Start of Block

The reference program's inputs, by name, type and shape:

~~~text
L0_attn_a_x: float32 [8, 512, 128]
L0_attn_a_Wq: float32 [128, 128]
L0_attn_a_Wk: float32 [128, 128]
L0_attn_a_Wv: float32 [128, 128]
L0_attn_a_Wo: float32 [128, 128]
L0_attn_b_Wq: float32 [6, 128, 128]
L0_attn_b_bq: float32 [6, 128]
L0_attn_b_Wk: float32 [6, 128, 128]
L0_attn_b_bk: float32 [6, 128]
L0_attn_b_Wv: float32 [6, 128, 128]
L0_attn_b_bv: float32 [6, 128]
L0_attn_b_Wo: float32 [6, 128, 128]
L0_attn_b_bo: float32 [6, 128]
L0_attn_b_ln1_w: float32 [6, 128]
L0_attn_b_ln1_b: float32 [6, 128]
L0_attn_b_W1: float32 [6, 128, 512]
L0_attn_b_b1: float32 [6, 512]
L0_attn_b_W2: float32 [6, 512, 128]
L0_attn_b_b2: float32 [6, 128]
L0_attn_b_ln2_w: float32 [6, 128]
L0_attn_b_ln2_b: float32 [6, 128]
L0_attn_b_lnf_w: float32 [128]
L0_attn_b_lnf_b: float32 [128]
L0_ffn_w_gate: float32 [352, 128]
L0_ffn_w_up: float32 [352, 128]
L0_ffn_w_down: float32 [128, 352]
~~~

End of Block
Start of Block

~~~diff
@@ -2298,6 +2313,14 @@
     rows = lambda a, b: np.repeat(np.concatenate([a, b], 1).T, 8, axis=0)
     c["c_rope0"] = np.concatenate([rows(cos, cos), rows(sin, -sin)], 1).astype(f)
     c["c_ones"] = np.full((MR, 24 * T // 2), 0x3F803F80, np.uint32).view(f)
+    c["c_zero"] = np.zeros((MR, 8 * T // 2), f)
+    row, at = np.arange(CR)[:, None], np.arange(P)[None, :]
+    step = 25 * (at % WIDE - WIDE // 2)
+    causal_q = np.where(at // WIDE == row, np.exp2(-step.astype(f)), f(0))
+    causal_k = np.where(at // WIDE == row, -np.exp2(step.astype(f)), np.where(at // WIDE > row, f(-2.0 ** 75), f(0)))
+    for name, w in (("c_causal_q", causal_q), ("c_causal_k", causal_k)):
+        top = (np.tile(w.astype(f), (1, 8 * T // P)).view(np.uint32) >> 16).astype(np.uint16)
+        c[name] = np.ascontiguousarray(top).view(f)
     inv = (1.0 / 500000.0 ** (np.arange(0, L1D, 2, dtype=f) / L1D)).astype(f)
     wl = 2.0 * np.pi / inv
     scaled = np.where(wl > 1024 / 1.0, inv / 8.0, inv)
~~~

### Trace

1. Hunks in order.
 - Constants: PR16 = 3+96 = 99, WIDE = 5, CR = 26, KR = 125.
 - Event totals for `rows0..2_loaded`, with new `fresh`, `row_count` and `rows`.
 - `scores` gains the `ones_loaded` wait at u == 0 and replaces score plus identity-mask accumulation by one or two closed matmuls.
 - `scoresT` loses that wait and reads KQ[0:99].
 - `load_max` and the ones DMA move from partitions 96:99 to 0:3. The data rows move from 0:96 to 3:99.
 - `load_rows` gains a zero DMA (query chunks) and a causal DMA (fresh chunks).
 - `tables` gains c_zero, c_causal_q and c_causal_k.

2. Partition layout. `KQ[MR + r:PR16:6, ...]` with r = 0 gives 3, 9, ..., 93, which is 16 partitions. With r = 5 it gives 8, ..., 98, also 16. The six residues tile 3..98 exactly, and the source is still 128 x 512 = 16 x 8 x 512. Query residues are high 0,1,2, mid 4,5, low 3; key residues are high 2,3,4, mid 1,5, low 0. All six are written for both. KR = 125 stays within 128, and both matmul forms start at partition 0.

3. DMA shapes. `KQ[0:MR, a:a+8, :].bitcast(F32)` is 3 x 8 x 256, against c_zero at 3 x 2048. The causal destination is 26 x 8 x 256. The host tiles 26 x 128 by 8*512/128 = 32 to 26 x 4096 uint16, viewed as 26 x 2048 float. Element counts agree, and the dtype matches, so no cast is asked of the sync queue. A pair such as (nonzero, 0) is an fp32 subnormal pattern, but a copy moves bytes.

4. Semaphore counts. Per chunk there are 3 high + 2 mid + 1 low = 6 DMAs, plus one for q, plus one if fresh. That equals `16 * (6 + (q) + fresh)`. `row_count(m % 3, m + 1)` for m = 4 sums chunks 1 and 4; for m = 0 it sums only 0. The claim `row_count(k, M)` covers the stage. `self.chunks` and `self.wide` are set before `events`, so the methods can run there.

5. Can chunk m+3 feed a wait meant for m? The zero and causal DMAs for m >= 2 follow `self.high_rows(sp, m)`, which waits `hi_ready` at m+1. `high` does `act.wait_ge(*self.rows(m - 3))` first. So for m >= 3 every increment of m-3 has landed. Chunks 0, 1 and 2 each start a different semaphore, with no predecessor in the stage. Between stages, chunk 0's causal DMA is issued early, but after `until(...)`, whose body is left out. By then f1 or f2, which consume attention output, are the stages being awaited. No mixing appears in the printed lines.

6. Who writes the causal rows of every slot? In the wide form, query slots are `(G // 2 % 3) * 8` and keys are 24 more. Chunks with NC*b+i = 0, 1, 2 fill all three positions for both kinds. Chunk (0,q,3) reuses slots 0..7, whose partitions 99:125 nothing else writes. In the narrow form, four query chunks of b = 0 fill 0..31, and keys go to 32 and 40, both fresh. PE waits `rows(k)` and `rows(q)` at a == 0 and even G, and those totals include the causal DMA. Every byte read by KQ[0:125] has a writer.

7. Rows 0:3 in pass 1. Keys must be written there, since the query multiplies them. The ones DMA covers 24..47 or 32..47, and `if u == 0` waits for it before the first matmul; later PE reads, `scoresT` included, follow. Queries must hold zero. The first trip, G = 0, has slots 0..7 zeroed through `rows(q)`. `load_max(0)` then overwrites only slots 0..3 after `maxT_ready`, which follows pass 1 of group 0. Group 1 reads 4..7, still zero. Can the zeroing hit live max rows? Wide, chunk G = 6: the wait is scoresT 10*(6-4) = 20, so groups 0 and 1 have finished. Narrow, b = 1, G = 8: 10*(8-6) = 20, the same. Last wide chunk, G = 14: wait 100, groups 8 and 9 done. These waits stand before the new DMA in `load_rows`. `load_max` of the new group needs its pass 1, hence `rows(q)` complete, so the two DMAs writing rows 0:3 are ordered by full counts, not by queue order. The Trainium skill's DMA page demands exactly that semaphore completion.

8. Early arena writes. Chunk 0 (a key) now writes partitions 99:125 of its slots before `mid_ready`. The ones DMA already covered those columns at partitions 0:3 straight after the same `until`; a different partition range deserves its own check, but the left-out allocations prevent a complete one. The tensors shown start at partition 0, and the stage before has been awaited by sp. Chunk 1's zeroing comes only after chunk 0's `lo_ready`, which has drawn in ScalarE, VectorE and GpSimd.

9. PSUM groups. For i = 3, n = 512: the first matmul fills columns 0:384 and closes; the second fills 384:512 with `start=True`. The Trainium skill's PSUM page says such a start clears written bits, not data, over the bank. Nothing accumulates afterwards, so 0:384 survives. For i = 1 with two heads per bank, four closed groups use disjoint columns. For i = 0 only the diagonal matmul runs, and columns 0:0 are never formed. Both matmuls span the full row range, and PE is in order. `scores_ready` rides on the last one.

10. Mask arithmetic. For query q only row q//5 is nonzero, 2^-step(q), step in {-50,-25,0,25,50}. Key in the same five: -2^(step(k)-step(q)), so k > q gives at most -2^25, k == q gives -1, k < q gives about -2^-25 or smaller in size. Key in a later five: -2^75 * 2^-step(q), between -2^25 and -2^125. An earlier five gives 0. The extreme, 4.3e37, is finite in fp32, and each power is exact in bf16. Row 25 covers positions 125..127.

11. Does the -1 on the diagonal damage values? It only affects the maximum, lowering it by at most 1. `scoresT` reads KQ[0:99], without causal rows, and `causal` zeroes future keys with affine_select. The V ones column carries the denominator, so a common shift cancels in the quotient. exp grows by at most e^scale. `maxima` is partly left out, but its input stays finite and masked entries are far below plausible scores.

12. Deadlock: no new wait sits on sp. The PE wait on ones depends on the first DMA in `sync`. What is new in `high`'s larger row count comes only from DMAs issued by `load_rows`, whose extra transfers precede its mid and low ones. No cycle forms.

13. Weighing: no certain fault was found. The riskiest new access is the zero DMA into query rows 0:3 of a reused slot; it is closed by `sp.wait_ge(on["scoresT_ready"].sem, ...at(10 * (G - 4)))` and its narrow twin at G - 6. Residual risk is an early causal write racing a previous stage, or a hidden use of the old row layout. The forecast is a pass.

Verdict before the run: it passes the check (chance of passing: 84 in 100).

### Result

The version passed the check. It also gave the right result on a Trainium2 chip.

End of Block

• TASK STATEMENT
From the records above, print exactly the lines that run from the line with "- Constants: PR16" to the line with "5. Can chunk", inclusive.

• EXPECTED ANSWER
 - Constants: PR16 = 3+96 = 99, WIDE = 5, CR = 26, KR = 125.
 - Event totals for `rows0..2_loaded`, with new `fresh`, `row_count` and `rows`.
 - `scores` gains the `ones_loaded` wait at u == 0 and replaces score plus identity-mask accumulation by one or two closed matmuls.
 - `scoresT` loses that wait and reads KQ[0:99].
 - `load_max` and the ones DMA move from partitions 96:99 to 0:3. The data rows move from 0:96 to 3:99.
 - `load_rows` gains a zero DMA (query chunks) and a causal DMA (fresh chunks).
 - `tables` gains c_zero, c_causal_q and c_causal_k.

2. Partition layout. `KQ[MR + r:PR16:6, ...]` with r = 0 gives 3, 9, ..., 93, which is 16 partitions. With r = 5 it gives 8, ..., 98, also 16. The six residues tile 3..98 exactly, and the source is still 128 x 512 = 16 x 8 x 512. Query residues are high 0,1,2, mid 4,5, low 3; key residues are high 2,3,4, mid 1,5, low 0. All six are written for both. KR = 125 stays within 128, and both matmul forms start at partition 0.

3. DMA shapes. `KQ[0:MR, a:a+8, :].bitcast(F32)` is 3 x 8 x 256, against c_zero at 3 x 2048. The causal destination is 26 x 8 x 256. The host tiles 26 x 128 by 8*512/128 = 32 to 26 x 4096 uint16, viewed as 26 x 2048 float. Element counts agree, and the dtype matches, so no cast is asked of the sync queue. A pair such as (nonzero, 0) is an fp32 subnormal pattern, but a copy moves bytes.

4. Semaphore counts. Per chunk there are 3 high + 2 mid + 1 low = 6 DMAs, plus one for q, plus one if fresh. That equals `16 * (6 + (q) + fresh)`. `row_count(m % 3, m + 1)` for m = 4 sums chunks 1 and 4; for m = 0 it sums only 0. The claim `row_count(k, M)` covers the stage. `self.chunks` and `self.wide` are set before `events`, so the methods can run there.

5. Can chunk m+3 feed a wait meant for m? The zero and causal DMAs for m >= 2 follow `self.high_rows(sp, m)`, which waits `hi_ready` at m+1. `high` does `act.wait_ge(*self.rows(m - 3))` first. So for m >= 3 every increment of m-3 has landed. Chunks 0, 1 and 2 each start a different semaphore, with no predecessor in the stage. Between stages, chunk 0's causal DMA is issued early, but after `until(...)`, whose body is left out. By then f1 or f2, which consume attention output, are the stages being awaited. No mixing appears in the printed lines.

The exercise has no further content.